**Task prompt:** Only one stretch of the records below should be repeated. It starts with the line containing "8. Deadlock: PE" and goes on through the line containing "9. z products: z_product(0)", exactly as written.

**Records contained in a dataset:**
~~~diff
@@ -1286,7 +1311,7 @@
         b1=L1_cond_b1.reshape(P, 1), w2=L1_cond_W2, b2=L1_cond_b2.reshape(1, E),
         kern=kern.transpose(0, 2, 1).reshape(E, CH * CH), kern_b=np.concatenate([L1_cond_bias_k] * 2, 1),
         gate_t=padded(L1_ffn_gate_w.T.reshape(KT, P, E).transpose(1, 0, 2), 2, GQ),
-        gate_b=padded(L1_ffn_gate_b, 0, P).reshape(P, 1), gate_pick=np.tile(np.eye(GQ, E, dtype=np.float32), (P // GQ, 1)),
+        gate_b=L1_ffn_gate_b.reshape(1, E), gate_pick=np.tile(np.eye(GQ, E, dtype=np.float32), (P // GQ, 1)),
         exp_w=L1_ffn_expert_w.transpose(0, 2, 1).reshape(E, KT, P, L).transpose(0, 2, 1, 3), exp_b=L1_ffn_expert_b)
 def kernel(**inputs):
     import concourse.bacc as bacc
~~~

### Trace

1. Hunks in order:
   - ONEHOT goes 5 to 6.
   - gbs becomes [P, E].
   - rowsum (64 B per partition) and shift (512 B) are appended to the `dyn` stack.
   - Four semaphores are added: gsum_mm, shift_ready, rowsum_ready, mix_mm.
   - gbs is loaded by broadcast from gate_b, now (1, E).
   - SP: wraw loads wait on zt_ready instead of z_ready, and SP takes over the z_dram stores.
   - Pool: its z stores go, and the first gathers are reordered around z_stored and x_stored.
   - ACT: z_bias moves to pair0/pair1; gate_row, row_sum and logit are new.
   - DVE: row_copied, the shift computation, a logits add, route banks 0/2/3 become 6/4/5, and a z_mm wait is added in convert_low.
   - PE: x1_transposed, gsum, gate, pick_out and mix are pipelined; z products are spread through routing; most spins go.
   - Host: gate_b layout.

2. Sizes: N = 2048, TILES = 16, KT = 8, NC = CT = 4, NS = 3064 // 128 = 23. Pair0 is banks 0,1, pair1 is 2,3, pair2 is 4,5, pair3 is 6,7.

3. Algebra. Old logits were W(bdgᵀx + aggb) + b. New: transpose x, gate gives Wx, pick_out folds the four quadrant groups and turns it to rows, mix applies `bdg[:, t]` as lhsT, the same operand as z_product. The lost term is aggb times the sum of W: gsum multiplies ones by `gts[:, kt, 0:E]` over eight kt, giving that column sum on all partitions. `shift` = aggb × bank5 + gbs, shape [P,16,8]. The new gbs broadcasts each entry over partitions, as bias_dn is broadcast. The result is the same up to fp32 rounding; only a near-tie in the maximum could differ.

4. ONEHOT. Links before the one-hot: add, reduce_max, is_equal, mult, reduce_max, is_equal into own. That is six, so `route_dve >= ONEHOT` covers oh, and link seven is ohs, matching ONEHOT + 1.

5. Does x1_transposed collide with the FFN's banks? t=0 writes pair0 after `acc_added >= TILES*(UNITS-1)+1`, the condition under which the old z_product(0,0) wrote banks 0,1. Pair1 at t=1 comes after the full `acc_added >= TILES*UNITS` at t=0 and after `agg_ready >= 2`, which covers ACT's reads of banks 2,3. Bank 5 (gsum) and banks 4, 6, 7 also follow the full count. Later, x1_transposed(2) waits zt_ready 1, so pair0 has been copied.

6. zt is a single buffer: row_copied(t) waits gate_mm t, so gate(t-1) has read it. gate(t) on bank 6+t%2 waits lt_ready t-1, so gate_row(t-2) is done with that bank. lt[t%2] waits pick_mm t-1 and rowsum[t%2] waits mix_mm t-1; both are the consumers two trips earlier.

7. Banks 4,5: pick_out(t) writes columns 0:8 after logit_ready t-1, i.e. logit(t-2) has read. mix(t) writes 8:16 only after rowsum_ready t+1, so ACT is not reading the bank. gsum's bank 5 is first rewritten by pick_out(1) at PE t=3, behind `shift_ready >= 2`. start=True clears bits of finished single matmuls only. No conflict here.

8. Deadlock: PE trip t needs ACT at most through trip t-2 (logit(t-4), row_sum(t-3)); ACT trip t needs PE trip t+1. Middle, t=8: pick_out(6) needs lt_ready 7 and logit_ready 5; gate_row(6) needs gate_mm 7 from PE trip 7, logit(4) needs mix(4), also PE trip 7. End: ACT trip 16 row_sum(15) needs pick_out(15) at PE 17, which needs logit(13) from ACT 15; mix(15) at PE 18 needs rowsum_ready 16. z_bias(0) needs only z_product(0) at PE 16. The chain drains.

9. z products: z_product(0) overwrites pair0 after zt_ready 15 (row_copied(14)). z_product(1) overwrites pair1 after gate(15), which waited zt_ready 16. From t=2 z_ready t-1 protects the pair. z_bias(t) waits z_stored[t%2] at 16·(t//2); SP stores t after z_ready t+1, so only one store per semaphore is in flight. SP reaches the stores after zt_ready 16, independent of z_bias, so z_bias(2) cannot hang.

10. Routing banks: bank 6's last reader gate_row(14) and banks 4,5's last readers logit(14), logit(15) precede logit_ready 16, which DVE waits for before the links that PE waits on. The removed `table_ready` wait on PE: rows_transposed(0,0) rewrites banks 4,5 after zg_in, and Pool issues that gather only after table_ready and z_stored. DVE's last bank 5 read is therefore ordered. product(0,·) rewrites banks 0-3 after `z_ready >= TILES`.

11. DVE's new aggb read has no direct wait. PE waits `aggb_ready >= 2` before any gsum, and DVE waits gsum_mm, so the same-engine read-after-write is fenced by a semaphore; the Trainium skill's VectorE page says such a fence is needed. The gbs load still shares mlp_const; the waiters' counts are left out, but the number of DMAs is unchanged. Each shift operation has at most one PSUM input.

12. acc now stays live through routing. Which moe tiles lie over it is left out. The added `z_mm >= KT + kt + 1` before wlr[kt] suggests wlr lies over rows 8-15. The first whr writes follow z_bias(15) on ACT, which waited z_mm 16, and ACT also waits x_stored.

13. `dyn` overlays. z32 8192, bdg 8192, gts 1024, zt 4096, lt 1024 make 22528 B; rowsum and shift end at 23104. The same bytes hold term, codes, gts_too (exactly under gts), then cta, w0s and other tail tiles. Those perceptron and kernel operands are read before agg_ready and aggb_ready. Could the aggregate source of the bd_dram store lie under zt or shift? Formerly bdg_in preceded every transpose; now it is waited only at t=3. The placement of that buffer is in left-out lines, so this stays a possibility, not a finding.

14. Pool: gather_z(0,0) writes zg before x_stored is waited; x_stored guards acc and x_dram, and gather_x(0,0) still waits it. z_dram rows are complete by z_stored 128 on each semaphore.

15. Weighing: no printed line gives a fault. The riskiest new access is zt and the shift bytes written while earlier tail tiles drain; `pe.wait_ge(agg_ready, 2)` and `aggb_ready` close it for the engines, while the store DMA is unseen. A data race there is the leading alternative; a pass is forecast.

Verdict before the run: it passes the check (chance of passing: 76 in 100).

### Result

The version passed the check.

**Exercise solution:**
8. Deadlock: PE trip t needs ACT at most through trip t-2 (logit(t-4), row_sum(t-3)); ACT trip t needs PE trip t+1. Middle, t=8: pick_out(6) needs lt_ready 7 and logit_ready 5; gate_row(6) needs gate_mm 7 from PE trip 7, logit(4) needs mix(4), also PE trip 7. End: ACT trip 16 row_sum(15) needs pick_out(15) at PE 17, which needs logit(13) from ACT 15; mix(15) at PE 18 needs rowsum_ready 16. z_bias(0) needs only z_product(0) at PE 16. The chain drains.

9. z products: z_product(0) overwrites pair0 after zt_ready 15 (row_copied(14)). z_product(1) overwrites pair1 after gate(15), which waited zt_ready 16. From t=2 z_ready t-1 protects the pair. z_bias(t) waits z_stored[t%2] at 16·(t//2); SP stores t after z_ready t+1, so only one store per semaphore is in flight. SP reaches the stores after zt_ready 16, independent of z_bias, so z_bias(2) cannot hang.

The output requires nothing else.